>>>
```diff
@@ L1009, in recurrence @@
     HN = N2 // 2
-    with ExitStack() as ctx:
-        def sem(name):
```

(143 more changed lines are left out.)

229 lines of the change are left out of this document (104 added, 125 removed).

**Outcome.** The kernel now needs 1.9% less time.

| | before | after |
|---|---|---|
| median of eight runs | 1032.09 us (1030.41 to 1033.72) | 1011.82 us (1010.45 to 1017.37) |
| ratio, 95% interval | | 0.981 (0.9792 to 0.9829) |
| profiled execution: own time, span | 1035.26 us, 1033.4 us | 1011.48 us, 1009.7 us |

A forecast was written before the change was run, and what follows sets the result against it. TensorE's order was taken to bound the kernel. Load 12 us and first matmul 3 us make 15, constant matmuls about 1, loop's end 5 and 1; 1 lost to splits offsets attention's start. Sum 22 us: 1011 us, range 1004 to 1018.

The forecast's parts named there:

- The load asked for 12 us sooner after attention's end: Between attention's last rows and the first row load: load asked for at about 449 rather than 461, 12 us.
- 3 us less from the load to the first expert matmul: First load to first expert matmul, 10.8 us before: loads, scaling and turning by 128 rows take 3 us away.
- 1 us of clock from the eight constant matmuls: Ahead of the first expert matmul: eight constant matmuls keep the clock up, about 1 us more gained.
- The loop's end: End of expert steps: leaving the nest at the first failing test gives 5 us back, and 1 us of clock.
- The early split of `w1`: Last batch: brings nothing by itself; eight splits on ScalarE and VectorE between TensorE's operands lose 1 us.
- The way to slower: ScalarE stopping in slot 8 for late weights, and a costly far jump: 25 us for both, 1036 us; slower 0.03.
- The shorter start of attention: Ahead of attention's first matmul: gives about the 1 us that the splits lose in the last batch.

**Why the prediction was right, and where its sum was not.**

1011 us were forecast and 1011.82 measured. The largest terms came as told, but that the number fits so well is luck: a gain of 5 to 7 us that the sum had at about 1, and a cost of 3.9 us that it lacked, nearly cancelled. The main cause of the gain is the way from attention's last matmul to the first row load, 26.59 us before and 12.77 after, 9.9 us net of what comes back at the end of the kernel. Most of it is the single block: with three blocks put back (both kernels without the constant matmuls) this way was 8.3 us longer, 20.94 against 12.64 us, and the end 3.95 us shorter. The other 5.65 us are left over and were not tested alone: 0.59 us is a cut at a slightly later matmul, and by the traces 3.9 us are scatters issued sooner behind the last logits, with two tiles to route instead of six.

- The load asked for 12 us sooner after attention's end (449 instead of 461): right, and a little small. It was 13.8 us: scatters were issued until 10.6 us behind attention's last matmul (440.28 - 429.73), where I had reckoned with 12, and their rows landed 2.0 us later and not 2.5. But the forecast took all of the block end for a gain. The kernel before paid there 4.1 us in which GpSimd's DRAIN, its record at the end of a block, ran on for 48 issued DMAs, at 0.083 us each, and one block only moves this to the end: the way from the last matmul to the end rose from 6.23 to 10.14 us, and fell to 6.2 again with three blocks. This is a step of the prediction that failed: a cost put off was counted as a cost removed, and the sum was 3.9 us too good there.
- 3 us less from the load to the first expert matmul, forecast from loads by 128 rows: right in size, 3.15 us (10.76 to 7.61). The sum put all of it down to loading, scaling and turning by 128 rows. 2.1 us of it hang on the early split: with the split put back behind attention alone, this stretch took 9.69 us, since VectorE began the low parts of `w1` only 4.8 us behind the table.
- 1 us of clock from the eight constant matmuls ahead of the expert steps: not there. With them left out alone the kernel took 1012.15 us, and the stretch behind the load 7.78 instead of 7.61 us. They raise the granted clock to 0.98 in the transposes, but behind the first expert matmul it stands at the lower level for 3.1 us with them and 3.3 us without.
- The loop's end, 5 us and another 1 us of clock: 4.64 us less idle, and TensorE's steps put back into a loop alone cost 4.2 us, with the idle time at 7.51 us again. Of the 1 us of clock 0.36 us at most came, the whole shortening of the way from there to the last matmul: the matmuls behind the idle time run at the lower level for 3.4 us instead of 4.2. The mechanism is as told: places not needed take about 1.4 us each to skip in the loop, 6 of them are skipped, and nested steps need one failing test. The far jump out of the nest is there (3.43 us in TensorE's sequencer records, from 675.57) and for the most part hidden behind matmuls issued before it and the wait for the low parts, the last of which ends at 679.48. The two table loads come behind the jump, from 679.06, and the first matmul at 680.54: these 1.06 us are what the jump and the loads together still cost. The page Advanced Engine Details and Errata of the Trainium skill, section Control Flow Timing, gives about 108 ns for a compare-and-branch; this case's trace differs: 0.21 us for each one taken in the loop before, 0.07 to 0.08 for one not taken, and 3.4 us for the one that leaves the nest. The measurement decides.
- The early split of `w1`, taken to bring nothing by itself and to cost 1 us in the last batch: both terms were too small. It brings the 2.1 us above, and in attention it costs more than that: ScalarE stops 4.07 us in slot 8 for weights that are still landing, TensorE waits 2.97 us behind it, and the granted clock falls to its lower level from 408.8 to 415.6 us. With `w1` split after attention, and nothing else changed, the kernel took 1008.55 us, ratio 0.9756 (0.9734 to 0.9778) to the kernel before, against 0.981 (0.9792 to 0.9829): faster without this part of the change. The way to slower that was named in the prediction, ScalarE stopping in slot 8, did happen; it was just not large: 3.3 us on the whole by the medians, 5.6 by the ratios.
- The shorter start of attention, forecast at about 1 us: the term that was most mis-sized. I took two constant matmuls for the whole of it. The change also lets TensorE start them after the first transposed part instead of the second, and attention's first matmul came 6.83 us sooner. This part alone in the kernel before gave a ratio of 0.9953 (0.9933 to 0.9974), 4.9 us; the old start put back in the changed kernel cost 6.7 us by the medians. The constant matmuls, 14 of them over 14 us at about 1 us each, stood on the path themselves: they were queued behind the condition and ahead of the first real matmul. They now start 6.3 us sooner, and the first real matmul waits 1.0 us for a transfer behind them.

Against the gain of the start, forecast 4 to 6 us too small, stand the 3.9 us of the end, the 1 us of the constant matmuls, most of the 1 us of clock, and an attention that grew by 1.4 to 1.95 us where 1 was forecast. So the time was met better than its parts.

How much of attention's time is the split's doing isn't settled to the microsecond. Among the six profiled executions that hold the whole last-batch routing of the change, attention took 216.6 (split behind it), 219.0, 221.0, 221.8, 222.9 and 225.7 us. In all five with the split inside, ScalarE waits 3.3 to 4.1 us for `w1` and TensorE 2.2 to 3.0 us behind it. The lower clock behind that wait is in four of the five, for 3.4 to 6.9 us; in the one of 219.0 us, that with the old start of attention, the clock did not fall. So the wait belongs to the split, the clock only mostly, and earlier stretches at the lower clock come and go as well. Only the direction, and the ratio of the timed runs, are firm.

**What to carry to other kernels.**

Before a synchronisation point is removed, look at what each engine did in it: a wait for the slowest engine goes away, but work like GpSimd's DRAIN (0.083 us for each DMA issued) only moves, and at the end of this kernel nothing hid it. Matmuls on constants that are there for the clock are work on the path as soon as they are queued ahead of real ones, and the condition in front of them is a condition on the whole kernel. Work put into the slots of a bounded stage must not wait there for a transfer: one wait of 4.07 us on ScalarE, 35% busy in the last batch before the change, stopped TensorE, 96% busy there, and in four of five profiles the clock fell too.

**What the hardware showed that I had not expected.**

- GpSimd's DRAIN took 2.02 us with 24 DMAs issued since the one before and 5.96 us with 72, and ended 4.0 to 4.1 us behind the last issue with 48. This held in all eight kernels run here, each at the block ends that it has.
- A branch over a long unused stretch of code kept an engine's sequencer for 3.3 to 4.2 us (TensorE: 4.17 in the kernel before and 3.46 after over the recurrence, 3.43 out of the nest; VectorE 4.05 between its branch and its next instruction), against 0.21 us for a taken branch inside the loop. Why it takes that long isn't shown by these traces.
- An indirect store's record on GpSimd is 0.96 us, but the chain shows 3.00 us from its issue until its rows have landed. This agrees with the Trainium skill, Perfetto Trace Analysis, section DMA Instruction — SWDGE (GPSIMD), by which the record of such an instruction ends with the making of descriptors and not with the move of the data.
<<<
AIM OF THE EXERCISE »
Repeat, exactly as they stand above, the lines from the line with "The forecast's parts" to the line with "461, 12 us.", both lines included.

SOLVED PROBLEM »
The forecast's parts named there:

- The load asked for 12 us sooner after attention's end: Between attention's last rows and the first row load: load asked for at about 449 rather than 461, 12 us.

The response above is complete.